• _Work item_
Beginning at the line that holds "Before work is", restate each line exactly through the final line of the records. Include both of those lines.

• _Data for this exercise_
• • •

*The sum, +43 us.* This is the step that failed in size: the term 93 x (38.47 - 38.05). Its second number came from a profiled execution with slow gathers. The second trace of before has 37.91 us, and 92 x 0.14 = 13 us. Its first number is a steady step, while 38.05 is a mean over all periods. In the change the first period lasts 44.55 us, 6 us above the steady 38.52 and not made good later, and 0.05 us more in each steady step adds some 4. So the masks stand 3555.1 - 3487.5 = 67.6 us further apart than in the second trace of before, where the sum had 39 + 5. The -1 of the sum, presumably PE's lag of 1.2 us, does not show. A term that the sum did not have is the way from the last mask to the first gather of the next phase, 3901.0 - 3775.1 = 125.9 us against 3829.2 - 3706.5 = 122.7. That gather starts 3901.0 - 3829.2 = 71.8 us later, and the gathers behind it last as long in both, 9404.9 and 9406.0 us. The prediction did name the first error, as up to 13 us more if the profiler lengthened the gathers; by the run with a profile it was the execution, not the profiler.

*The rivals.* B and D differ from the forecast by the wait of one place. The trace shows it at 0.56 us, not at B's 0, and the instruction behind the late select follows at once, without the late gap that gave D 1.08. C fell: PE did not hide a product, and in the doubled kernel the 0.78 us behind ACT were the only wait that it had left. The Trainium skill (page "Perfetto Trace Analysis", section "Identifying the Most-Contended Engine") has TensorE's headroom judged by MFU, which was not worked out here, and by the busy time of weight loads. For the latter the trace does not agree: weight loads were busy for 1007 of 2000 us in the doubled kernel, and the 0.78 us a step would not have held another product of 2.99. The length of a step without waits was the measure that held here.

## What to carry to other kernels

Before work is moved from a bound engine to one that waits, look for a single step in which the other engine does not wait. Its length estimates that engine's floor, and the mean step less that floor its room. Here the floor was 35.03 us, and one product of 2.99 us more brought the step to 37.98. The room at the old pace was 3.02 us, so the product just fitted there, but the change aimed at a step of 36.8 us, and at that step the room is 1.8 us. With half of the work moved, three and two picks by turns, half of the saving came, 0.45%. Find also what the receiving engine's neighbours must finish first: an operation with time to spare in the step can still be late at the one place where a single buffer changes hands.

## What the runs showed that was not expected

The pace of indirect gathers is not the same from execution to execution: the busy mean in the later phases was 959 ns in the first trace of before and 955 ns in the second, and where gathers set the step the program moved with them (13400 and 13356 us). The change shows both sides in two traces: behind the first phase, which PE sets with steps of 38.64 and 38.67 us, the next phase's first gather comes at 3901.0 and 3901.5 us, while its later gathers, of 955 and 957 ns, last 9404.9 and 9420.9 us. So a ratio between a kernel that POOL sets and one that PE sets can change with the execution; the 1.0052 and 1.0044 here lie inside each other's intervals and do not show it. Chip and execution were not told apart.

• • •

• _Answer for this exercise_
Before work is moved from a bound engine to one that waits, look for a single step in which the other engine does not wait. Its length estimates that engine's floor, and the mean step less that floor its room. Here the floor was 35.03 us, and one product of 2.99 us more brought the step to 37.98. The room at the old pace was 3.02 us, so the product just fitted there, but the change aimed at a step of 36.8 us, and at that step the room is 1.8 us. With half of the work moved, three and two picks by turns, half of the saving came, 0.45%. Find also what the receiving engine's neighbours must finish first: an operation with time to spare in the step can still be late at the one place where a single buffer changes hands.

## What the runs showed that was not expected

The pace of indirect gathers is not the same from execution to execution: the busy mean in the later phases was 959 ns in the first trace of before and 955 ns in the second, and where gathers set the step the program moved with them (13400 and 13356 us). The change shows both sides in two traces: behind the first phase, which PE sets with steps of 38.64 and 38.67 us, the next phase's first gather comes at 3901.0 and 3901.5 us, while its later gathers, of 955 and 957 ns, last 9404.9 and 9420.9 us. So a ratio between a kernel that POOL sets and one that PE sets can change with the execution; the 1.0052 and 1.0044 here lie inside each other's intervals and do not show it. Chip and execution were not told apart.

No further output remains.